The Women’s National Abortion Action Campaign is objecting to TV ads encouraging voters to consider election candidates’ positions on abortion. The ads, paid for by the group Right to Life and running in prime time, use the catchphrase “Abortion – It’s Just Not Right” and urge voters to tick the boxes of candidates who take an anti-abortion stance.
Wonaac spokeswoman Di Cleary duly turned up on Morning Report condemning the ads, noting that “typically, they don’t focus on men’s responsibilities in an unwanted pregnancy”.
I found this pretty rich, given that pro-abortion groups like Wonaac have done their utmost to render men invisible in the abortion process. Their position has always been that it’s solely a woman’s right to determine whether she should abort a baby; the father’s rights have never merited a millisecond’s consideration.

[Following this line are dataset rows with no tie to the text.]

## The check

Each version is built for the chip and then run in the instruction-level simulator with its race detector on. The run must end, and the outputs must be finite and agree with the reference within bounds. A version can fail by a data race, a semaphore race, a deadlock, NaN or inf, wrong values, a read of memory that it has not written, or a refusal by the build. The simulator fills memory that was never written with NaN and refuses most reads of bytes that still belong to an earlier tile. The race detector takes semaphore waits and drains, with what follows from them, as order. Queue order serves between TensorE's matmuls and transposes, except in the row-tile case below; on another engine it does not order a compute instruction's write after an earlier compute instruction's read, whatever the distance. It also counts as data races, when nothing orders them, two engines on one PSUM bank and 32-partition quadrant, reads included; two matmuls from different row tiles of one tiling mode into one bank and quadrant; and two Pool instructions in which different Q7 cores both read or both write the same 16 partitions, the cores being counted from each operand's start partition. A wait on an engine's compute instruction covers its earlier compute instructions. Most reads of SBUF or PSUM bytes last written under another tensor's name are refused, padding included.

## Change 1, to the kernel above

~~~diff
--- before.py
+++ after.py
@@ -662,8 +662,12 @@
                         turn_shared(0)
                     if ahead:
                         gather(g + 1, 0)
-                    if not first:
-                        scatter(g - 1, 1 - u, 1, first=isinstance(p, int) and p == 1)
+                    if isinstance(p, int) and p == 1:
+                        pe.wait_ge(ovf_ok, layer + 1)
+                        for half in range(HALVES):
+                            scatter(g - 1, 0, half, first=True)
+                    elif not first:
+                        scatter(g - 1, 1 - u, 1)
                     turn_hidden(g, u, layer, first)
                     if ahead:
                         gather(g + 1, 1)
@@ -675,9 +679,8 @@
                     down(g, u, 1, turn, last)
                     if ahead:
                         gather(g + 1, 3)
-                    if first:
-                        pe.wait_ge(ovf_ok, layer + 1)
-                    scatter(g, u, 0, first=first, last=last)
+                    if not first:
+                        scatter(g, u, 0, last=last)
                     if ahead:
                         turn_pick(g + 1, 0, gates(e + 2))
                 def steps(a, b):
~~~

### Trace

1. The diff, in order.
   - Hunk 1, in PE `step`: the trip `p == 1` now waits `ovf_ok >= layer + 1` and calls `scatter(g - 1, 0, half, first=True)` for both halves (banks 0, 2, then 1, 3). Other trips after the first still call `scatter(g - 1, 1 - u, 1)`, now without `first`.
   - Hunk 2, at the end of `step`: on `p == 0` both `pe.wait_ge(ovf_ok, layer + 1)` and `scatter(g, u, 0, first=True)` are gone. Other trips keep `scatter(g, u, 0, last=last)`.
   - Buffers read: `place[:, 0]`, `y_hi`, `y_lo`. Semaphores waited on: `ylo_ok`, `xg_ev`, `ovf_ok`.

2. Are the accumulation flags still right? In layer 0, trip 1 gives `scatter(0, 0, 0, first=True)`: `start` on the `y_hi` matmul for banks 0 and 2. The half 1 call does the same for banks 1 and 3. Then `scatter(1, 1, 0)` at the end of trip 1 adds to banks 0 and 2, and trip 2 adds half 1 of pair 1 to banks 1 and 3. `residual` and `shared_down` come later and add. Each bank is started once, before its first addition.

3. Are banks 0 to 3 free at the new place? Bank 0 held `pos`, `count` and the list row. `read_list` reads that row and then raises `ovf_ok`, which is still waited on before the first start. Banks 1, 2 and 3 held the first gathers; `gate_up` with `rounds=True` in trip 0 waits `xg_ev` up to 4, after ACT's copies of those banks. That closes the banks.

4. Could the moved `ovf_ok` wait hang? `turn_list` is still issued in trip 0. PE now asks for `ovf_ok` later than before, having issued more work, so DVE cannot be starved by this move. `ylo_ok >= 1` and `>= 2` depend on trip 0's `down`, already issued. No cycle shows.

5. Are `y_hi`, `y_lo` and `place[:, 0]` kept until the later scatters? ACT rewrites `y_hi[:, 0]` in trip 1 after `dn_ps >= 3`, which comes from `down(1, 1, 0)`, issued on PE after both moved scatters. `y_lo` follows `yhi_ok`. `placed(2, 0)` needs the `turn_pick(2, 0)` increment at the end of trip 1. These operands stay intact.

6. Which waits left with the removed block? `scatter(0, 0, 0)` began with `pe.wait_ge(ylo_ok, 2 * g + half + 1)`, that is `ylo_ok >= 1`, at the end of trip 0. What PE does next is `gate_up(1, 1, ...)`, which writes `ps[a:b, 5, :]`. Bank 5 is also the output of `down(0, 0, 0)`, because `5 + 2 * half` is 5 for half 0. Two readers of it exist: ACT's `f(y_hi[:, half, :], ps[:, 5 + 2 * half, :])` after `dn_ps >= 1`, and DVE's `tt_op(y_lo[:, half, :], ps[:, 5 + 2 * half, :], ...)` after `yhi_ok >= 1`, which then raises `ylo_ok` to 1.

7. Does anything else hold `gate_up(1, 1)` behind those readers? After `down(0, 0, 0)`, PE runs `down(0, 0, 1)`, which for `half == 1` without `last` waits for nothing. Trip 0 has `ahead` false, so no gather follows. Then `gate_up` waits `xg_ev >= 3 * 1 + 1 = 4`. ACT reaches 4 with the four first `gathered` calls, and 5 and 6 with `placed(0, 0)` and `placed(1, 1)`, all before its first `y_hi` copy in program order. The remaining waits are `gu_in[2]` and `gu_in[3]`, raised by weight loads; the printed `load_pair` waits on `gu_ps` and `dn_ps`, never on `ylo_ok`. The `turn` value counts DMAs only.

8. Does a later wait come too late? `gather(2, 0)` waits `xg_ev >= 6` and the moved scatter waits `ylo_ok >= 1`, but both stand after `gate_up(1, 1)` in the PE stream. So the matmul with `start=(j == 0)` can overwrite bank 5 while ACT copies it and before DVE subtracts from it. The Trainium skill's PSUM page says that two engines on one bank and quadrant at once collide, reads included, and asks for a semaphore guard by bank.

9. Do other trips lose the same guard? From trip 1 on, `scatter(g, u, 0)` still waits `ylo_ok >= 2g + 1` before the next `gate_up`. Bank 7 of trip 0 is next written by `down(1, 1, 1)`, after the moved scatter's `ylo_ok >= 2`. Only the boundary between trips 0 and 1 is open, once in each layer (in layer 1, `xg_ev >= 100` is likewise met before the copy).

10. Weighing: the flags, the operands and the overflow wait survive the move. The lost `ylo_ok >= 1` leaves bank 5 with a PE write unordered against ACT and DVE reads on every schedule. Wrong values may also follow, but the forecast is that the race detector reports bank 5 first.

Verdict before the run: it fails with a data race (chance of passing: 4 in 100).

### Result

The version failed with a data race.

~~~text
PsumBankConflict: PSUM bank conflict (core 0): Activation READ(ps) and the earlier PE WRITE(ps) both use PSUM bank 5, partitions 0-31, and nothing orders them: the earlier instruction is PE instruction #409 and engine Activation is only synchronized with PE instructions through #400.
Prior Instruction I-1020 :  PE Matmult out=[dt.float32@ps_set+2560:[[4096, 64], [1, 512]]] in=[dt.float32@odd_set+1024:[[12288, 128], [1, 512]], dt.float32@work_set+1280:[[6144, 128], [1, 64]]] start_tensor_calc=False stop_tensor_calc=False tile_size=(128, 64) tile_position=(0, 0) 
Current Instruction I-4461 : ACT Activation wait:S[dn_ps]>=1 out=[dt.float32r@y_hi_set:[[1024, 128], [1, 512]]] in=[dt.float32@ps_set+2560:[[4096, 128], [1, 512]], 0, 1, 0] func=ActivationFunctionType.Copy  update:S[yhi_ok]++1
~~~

Now they seem to having a bet each way: saying that men should take responsibility for unplanned pregnancies, but that if the mother decides to abort then it's nothing to do with the father. Huh?
I'm 100 percent in favour of men accepting responsibility for the lives they help conceive. But groups like Wonaac encourage women to abort babies with no regard whatsoever for the views of fathers who want the pregnancy to proceed and are committed to being conscientious parents.
It’s an interesting change of tack, to say the least, for Wonaac suddenly to be insisting that fathers meet their responsibilities when in the past it’s behaved as if they don’t even exist.